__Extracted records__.
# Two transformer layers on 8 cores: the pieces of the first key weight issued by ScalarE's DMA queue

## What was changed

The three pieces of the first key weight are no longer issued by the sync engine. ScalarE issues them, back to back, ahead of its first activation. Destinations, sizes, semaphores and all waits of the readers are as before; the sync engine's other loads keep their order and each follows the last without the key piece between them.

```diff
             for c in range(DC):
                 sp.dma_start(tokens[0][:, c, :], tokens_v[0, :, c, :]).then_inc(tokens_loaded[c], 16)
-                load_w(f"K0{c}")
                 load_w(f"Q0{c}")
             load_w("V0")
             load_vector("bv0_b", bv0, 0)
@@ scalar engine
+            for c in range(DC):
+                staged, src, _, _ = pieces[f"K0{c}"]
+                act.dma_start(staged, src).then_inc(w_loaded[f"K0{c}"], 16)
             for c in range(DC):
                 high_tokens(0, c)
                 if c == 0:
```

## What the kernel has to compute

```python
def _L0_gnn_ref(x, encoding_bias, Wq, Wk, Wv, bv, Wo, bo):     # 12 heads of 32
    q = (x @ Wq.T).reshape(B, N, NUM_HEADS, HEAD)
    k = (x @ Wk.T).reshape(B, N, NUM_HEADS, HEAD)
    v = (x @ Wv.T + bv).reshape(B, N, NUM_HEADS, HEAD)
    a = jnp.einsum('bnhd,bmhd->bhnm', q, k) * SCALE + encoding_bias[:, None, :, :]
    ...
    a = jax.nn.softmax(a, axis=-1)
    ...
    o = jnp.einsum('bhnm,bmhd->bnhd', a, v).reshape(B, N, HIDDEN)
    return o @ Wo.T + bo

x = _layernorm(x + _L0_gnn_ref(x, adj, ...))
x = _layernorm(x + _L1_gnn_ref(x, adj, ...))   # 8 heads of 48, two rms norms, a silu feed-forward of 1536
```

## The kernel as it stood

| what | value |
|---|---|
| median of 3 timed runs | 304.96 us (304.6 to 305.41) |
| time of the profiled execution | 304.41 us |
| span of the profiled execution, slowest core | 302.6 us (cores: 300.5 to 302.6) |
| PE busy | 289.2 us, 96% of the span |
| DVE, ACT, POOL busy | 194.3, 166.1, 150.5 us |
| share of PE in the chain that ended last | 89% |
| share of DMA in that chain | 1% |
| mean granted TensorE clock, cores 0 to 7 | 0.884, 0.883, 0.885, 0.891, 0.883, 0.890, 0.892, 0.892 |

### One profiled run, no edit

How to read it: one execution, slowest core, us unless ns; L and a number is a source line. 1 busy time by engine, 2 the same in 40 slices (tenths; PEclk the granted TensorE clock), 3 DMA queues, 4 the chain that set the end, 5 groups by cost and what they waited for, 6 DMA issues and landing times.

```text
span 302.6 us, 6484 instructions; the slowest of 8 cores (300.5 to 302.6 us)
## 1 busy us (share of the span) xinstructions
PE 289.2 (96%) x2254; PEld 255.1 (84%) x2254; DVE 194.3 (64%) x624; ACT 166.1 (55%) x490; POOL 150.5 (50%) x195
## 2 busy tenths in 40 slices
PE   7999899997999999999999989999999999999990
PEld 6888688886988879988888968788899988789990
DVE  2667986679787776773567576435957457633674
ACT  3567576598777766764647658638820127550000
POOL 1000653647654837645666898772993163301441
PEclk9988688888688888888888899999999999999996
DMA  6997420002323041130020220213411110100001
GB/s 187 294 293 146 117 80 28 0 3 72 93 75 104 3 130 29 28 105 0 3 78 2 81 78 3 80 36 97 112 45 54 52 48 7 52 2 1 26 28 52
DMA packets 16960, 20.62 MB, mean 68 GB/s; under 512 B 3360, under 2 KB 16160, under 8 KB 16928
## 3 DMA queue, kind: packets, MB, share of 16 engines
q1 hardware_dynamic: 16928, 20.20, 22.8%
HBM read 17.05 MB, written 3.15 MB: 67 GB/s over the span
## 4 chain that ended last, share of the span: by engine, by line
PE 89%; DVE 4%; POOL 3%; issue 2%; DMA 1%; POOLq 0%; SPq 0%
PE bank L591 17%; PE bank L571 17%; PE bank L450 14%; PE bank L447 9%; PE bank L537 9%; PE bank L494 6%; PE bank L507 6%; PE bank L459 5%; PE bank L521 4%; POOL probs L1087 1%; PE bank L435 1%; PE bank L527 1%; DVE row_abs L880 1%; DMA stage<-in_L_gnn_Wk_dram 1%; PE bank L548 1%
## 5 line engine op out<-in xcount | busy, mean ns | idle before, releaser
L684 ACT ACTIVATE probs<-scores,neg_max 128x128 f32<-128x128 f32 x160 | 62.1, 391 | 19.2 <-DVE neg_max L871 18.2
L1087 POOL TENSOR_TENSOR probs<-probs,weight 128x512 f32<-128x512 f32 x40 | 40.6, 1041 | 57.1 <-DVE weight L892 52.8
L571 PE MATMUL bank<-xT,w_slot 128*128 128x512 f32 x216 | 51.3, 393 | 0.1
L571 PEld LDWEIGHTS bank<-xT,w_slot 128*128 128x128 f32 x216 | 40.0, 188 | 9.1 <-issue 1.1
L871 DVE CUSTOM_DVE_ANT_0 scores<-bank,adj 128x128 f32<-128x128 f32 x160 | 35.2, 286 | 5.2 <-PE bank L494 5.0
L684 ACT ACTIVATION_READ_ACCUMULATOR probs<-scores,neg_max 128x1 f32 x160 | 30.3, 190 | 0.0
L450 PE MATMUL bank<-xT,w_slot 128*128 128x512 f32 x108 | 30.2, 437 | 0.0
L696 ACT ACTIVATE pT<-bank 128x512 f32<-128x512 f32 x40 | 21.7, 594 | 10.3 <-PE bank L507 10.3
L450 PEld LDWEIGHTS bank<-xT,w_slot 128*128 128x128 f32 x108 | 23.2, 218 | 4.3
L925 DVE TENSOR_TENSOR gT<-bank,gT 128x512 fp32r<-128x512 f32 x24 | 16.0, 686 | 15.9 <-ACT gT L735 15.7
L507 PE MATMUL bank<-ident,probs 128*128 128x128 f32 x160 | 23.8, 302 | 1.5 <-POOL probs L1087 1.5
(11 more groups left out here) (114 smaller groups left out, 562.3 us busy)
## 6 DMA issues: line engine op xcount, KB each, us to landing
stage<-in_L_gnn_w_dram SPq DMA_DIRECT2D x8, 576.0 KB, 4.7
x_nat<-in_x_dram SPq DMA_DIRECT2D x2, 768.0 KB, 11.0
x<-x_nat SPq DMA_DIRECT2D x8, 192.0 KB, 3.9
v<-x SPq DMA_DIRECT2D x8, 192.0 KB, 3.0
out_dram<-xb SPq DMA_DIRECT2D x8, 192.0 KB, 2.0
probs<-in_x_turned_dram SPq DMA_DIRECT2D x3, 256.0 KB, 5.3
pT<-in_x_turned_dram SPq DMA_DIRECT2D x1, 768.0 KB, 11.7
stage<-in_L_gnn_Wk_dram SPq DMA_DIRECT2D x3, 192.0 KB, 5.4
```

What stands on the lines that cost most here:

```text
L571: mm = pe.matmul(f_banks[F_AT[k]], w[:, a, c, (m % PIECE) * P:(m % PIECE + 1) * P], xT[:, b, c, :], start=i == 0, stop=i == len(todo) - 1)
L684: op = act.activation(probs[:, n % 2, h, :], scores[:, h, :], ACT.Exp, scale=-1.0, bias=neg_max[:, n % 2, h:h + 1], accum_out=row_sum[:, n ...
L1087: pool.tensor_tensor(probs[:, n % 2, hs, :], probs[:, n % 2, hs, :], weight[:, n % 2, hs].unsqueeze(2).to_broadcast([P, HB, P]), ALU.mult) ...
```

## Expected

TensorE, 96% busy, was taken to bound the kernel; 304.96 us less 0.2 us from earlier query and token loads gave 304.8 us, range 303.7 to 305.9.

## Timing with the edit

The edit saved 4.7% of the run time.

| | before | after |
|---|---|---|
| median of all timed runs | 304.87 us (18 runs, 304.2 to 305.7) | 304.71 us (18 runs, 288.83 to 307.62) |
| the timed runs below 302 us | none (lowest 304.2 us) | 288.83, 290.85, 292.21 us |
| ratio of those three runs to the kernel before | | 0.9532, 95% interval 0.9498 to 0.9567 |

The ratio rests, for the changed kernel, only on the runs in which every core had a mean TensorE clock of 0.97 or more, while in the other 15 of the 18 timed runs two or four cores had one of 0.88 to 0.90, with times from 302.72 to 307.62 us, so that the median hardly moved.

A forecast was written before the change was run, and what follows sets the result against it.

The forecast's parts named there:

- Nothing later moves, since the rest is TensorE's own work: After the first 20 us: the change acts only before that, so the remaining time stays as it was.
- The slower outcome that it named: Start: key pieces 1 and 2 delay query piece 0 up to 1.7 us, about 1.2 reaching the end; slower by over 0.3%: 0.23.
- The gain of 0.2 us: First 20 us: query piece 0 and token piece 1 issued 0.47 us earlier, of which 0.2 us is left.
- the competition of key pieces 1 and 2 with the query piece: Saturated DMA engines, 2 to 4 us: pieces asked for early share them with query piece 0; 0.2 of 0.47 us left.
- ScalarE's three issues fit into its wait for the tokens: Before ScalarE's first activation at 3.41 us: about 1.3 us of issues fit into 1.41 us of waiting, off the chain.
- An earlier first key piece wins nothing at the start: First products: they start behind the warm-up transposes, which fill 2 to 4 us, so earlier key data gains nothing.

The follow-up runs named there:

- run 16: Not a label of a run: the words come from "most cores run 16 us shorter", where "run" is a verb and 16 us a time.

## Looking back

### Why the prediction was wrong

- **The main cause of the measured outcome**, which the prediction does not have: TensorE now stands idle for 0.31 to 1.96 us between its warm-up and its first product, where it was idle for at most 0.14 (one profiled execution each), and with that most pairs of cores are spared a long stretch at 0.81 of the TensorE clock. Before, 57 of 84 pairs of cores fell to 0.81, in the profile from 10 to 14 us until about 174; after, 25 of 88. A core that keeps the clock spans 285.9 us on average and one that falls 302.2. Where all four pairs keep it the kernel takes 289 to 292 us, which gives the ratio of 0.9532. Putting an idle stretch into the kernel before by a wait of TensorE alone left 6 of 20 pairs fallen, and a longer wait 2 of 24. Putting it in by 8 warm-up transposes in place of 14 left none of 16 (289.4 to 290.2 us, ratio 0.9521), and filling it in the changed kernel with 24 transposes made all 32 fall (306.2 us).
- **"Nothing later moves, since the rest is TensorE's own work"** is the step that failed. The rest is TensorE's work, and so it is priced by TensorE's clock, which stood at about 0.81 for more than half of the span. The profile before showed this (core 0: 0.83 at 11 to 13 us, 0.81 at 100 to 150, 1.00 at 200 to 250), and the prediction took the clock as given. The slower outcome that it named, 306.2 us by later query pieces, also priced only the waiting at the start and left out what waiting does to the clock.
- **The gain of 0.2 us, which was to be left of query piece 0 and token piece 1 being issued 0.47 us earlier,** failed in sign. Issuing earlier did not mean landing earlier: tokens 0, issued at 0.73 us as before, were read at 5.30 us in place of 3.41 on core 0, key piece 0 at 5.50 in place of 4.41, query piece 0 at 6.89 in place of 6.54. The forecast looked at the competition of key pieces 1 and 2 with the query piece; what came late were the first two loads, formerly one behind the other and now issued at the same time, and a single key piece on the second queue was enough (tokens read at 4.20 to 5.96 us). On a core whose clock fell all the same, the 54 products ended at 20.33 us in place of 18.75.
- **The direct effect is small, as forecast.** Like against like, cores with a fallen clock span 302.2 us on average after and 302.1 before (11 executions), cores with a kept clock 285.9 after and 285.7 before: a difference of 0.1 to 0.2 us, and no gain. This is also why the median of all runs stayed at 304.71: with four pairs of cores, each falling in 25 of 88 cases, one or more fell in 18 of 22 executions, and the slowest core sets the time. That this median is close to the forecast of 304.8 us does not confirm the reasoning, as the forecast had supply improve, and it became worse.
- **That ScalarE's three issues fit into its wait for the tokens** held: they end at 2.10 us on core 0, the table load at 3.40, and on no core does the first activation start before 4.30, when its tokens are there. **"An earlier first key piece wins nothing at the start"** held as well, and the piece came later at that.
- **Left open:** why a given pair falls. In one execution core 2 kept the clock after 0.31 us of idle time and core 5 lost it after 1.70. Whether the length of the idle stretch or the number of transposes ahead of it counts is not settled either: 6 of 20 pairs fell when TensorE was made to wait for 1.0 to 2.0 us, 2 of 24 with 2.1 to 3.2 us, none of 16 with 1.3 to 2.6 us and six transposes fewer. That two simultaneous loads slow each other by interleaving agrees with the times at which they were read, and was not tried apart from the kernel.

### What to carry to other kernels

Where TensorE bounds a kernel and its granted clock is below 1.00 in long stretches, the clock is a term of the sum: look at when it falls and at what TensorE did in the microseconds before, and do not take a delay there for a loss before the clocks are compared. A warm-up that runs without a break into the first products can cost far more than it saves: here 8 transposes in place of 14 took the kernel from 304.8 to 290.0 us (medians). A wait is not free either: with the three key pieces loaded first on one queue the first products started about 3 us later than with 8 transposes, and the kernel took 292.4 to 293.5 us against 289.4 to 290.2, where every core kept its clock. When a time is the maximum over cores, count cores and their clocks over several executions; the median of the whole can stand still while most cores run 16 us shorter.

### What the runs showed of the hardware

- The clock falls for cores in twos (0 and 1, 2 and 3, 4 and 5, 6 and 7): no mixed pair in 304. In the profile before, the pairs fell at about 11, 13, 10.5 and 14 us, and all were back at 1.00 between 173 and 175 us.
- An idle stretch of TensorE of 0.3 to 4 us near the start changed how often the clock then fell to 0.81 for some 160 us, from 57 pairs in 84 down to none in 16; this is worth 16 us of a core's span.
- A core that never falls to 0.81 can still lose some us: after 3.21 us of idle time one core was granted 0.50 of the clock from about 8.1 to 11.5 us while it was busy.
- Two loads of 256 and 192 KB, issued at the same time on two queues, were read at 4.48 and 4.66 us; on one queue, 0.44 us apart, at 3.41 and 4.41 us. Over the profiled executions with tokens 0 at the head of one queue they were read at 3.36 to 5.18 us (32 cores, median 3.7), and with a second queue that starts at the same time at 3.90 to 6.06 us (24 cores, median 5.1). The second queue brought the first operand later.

__What you should do__. Show every line above where "written" is found.

__Result__.
HBM read 17.05 MB, written 3.15 MB: 67 GB/s over the span
A forecast was written before the change was run, and what follows sets the result against it.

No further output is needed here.